## REQUIRED ACTION
Every line of the entries below from the one containing "set in trip i." to the one containing "5. qk, 2 slots.", both ends included, must be written out exactly. No other line belongs in the answer.

## SUPPLIED MATERIAL
• • • • •
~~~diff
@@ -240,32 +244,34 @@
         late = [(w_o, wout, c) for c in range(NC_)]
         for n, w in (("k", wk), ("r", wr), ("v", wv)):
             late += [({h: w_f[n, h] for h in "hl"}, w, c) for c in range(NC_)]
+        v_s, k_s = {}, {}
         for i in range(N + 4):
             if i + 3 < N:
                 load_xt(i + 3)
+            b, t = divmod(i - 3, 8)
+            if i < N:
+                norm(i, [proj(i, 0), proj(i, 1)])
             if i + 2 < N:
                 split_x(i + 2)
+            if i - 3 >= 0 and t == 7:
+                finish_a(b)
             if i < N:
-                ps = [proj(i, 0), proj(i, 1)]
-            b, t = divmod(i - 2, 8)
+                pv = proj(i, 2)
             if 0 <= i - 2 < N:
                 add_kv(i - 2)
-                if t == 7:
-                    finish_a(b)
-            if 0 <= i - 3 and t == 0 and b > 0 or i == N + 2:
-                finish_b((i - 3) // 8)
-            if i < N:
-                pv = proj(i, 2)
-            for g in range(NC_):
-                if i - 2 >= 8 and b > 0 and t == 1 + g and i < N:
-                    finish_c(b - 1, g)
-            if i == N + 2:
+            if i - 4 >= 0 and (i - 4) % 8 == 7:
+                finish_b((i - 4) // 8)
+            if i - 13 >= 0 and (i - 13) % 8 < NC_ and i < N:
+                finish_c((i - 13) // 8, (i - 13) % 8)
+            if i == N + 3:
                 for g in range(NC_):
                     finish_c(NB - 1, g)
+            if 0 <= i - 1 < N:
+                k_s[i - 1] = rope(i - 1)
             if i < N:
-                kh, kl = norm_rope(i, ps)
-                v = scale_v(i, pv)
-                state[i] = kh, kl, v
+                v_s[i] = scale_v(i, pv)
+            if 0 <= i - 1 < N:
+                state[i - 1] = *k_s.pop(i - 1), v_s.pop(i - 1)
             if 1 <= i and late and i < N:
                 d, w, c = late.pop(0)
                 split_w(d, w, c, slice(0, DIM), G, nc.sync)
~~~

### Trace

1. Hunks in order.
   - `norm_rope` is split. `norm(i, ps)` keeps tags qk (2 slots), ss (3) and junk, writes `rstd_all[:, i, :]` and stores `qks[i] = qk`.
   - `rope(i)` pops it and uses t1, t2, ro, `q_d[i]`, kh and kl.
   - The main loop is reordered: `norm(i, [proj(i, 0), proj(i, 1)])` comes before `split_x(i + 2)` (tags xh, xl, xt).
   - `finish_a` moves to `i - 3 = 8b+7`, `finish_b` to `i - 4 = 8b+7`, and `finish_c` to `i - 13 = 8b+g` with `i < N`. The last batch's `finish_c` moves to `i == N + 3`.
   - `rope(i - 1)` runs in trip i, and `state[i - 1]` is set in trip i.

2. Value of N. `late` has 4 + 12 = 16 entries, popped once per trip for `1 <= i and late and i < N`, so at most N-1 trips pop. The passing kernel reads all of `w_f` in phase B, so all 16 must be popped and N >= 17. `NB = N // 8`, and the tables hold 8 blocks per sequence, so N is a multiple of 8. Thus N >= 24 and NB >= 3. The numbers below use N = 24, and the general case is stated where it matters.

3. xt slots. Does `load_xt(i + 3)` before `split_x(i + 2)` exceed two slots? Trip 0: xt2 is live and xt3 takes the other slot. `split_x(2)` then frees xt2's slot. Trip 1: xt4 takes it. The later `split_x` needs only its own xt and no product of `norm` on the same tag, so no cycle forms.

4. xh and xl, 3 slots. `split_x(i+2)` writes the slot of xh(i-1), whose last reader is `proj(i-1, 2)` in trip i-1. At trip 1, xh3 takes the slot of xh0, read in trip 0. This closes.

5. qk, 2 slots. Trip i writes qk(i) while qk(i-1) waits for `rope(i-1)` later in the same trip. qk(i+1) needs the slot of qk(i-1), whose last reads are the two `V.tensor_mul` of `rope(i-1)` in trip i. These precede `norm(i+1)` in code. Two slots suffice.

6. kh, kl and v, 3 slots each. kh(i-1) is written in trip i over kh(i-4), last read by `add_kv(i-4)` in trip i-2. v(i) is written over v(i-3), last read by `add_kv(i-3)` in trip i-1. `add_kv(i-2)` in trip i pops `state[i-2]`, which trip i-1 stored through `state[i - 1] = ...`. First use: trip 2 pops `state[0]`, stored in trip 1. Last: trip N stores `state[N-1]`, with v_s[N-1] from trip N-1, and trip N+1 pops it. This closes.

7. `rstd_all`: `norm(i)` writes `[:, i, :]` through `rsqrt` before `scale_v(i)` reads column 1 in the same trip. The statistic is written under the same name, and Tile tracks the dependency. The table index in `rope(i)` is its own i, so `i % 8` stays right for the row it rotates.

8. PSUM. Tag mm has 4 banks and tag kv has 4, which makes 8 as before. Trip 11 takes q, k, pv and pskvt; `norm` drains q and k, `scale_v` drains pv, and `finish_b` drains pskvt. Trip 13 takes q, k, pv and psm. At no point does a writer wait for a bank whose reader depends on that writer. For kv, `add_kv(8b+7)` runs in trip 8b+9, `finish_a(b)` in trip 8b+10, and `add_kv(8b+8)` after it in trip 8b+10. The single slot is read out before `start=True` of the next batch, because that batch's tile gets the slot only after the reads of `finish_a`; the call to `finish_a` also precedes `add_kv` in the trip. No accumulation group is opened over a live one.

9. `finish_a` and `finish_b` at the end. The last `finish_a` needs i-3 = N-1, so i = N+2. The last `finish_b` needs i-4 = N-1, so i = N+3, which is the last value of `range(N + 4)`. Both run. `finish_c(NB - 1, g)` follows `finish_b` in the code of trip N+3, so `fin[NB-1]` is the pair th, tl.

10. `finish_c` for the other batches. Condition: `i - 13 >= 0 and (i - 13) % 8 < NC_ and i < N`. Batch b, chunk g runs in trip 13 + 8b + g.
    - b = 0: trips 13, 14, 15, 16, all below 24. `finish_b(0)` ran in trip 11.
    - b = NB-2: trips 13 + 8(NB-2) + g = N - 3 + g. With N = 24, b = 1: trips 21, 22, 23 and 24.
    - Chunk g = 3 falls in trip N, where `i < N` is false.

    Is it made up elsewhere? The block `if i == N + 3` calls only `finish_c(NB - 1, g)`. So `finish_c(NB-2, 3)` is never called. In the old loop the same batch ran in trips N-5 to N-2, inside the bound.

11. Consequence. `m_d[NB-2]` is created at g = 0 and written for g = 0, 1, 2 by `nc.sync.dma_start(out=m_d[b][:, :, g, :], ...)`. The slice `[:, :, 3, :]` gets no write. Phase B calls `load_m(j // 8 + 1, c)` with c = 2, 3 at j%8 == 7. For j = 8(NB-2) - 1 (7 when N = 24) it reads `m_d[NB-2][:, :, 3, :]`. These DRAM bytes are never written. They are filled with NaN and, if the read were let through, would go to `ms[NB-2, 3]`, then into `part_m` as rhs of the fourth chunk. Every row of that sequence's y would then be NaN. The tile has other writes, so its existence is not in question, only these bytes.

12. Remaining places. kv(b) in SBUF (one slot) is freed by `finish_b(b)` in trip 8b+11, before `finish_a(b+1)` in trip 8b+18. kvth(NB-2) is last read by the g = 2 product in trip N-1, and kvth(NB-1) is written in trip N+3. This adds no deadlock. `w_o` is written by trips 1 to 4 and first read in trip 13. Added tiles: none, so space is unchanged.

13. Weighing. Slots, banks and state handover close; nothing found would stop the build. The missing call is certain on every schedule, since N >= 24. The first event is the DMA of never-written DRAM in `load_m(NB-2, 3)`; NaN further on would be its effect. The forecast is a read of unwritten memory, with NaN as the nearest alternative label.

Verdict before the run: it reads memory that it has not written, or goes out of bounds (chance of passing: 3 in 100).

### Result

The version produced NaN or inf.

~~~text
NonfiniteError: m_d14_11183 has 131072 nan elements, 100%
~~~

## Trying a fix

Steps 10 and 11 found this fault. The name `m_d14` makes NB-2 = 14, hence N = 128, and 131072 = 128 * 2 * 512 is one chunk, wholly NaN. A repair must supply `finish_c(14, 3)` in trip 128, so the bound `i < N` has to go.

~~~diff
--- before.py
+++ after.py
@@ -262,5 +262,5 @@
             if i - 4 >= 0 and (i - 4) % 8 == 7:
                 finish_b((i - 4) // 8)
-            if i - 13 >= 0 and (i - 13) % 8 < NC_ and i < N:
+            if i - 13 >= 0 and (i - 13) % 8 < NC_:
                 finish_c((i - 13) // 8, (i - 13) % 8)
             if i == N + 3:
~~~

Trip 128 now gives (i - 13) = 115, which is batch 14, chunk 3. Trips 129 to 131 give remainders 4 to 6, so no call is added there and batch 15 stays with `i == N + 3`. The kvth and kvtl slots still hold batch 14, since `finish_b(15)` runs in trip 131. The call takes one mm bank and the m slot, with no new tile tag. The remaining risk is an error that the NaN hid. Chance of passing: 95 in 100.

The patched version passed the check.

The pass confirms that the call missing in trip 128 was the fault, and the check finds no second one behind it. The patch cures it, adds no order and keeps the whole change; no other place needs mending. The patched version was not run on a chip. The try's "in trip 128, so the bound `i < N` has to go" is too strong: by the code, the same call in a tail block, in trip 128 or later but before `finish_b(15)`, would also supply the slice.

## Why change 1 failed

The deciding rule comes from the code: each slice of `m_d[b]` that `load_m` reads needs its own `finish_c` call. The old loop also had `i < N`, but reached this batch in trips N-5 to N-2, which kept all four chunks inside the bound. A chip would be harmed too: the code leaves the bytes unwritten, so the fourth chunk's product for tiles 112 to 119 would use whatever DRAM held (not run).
• • • • •
## OUTPUT BELOW
   - `rope(i - 1)` runs in trip i, and `state[i - 1]` is set in trip i.

2. Value of N. `late` has 4 + 12 = 16 entries, popped once per trip for `1 <= i and late and i < N`, so at most N-1 trips pop. The passing kernel reads all of `w_f` in phase B, so all 16 must be popped and N >= 17. `NB = N // 8`, and the tables hold 8 blocks per sequence, so N is a multiple of 8. Thus N >= 24 and NB >= 3. The numbers below use N = 24, and the general case is stated where it matters.

3. xt slots. Does `load_xt(i + 3)` before `split_x(i + 2)` exceed two slots? Trip 0: xt2 is live and xt3 takes the other slot. `split_x(2)` then frees xt2's slot. Trip 1: xt4 takes it. The later `split_x` needs only its own xt and no product of `norm` on the same tag, so no cycle forms.

4. xh and xl, 3 slots. `split_x(i+2)` writes the slot of xh(i-1), whose last reader is `proj(i-1, 2)` in trip i-1. At trip 1, xh3 takes the slot of xh0, read in trip 0. This closes.

5. qk, 2 slots. Trip i writes qk(i) while qk(i-1) waits for `rope(i-1)` later in the same trip. qk(i+1) needs the slot of qk(i-1), whose last reads are the two `V.tensor_mul` of `rope(i-1)` in trip i. These precede `norm(i+1)` in code. Two slots suffice.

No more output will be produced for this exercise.